On the heels of upgrading India’s Sovereign debt Ratings, Moody’s Investors Services on Monday assigned a Baa2 rating to proposed US dollar-bond issue of Reliance Industries Ltd (RIL).
This global rating agency has pegged the rating outlook for these bonds as ‘stable’.
Generally, when a corporate entity raises money abroad, its rating (corporate) gets capped to the sovereign’s rating. With India’s sovereign rating going up a notch higher to Baa2 recently, RIL is set to become the first corporate to benefit in terms of better terms for this proposed offshore bond offering for which it has got Baa2 from Moody’s, say bankers and economy watchers.

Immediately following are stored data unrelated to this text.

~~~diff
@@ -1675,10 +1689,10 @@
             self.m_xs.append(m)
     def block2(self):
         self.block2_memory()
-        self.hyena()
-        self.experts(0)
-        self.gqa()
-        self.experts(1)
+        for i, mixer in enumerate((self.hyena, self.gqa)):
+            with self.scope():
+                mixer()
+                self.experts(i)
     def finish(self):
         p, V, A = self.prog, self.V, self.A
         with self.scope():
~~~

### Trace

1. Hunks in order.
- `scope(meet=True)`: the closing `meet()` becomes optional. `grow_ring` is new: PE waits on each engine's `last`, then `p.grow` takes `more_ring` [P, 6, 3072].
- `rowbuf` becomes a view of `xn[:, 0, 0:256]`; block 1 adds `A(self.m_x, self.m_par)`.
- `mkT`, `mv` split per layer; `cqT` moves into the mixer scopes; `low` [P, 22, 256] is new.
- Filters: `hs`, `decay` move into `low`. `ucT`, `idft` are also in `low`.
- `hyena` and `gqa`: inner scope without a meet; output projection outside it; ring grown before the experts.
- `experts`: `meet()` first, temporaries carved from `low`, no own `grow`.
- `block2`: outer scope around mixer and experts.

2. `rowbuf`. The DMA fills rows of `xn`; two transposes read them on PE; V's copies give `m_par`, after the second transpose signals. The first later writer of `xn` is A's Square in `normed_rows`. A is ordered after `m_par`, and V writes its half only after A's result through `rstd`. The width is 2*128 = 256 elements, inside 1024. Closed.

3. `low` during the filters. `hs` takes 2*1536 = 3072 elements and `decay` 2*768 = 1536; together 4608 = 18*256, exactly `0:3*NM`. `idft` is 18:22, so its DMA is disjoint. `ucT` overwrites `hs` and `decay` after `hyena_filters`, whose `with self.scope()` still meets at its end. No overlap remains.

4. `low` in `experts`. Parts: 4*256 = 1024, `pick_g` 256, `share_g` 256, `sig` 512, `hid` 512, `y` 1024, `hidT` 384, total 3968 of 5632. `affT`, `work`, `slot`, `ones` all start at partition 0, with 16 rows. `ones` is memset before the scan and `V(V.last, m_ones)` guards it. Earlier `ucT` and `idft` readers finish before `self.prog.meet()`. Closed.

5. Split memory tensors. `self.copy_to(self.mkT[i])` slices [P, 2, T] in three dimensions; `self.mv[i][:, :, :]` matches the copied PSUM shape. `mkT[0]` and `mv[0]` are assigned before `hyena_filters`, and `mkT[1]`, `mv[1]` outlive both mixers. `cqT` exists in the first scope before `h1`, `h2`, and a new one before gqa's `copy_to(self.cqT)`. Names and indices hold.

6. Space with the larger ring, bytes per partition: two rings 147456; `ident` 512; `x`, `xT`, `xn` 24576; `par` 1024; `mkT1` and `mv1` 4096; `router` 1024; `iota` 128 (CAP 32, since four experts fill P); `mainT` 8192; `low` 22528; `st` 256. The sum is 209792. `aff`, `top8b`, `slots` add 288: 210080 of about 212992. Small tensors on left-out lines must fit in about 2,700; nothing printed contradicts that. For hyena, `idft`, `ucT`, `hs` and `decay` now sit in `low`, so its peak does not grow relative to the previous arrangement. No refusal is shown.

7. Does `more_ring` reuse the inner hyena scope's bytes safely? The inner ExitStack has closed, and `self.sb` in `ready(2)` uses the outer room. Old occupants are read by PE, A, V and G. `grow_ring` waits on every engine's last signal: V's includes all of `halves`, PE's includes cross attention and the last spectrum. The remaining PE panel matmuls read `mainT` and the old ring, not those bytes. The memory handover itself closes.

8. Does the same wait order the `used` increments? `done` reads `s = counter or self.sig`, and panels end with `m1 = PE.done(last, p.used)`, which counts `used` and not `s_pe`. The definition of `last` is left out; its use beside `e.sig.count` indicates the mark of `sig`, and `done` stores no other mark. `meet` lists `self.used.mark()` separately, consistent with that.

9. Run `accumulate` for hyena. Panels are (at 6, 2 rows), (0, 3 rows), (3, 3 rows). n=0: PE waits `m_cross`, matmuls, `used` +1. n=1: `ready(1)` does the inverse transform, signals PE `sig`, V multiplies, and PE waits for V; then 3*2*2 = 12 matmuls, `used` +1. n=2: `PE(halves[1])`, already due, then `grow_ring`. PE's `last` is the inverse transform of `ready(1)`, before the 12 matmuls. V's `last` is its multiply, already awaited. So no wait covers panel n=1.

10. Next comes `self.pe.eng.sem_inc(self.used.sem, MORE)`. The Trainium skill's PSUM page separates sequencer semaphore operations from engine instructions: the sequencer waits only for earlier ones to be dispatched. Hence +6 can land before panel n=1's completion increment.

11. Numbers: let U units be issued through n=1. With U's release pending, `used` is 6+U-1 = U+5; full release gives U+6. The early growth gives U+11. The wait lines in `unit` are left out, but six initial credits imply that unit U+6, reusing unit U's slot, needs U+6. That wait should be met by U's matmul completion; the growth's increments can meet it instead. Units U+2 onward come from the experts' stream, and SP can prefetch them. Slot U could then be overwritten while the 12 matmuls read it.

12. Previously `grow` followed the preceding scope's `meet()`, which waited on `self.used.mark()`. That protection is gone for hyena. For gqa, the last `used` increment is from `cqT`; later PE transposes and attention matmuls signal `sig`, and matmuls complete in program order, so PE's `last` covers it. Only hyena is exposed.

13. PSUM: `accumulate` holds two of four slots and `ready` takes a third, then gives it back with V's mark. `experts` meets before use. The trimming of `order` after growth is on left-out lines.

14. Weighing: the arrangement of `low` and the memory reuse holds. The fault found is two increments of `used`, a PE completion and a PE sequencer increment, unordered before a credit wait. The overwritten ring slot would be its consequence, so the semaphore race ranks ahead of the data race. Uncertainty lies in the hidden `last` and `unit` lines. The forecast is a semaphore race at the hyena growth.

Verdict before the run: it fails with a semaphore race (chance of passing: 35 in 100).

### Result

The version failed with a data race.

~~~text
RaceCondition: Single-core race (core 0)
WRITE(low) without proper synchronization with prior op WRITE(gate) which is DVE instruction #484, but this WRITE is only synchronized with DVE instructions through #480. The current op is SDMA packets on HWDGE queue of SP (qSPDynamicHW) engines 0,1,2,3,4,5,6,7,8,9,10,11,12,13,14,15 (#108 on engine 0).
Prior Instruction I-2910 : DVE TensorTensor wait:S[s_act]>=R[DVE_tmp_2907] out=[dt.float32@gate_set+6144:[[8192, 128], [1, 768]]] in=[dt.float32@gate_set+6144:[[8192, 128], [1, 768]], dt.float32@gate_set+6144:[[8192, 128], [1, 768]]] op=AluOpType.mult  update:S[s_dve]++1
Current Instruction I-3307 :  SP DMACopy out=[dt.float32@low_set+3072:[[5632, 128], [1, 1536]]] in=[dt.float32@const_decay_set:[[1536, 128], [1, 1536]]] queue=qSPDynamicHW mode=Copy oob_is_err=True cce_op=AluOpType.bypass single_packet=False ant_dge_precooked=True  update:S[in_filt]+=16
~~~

RIL is expected to use the bond proceeds — estimated at about $800 million — for refinancing (replace high cost debts with a lower interest rate debt).
Mukesh Ambani-controlled RIL has embarked on a massive debt refinancing exercise and is expected to raise $1.8 billion through both offshore bonds and syndicated loans.
It may be recalled that RIL had recently informed the bourses that it was looking at issuing senior unsecured fixed rate notes of $800 million in a transaction not subject to, or exempt from, registration requirements under the US Securities Act of 1933.
The proposed issue was to commence on the week beginning November 20 (Monday) or any day thereafter, depending on market conditions, RIL had said in its filing with the stock exchanges.
Ratings rationaleCommenting on the RIL bond rating, Vikas Halan, Moody’s Vice-President and Senior Credit Officer, said that RIL’s Baa2 ratings reflects the company’s strong ability to generate operating cash flows, with annual EBIDTA exceeding $10 billion from its large-scale integrated refining and petrochemical operations — which generate strong margins — and the company’s nascent but growing digital services business.
Moody’s also said that the proposed bond will rank pari-passu with all of RIL’s other existing and future unsecured and unsubordinated obligations.
Halan, who is also Moody’s lead analyst for RIL, said that the Baa2 rating also incorporates the increase in RIL’s business risk because of its growing digital services segment “and our expectation that the high cash outflow for capital spending will keep its free cash flow negative over at least next 18 months”.
Even though RIL’s projects in the refining and petrochemical segments are nearing completion, the cash outflow for capital spending will remain high as payments to creditors for past capital expenditure are made over the next 12-18 months, according to Moody’s. Such payments along with additional capital spending in the digital services business will constrain any reduction in net borrowings until fiscal ending March 2019, the global rating agency said.
Retained cash flow (RCF)/adjusted net debt improved to 16 per cent in fiscal 2017 from about 14 per cent in fiscal 2016, but remains weak for its ratings.
Moody’s anticipates that RIL’s RCF/adjusted net debt should improve to above 20 per cent in fiscal 2018, a level which would be appropriate for its ratings.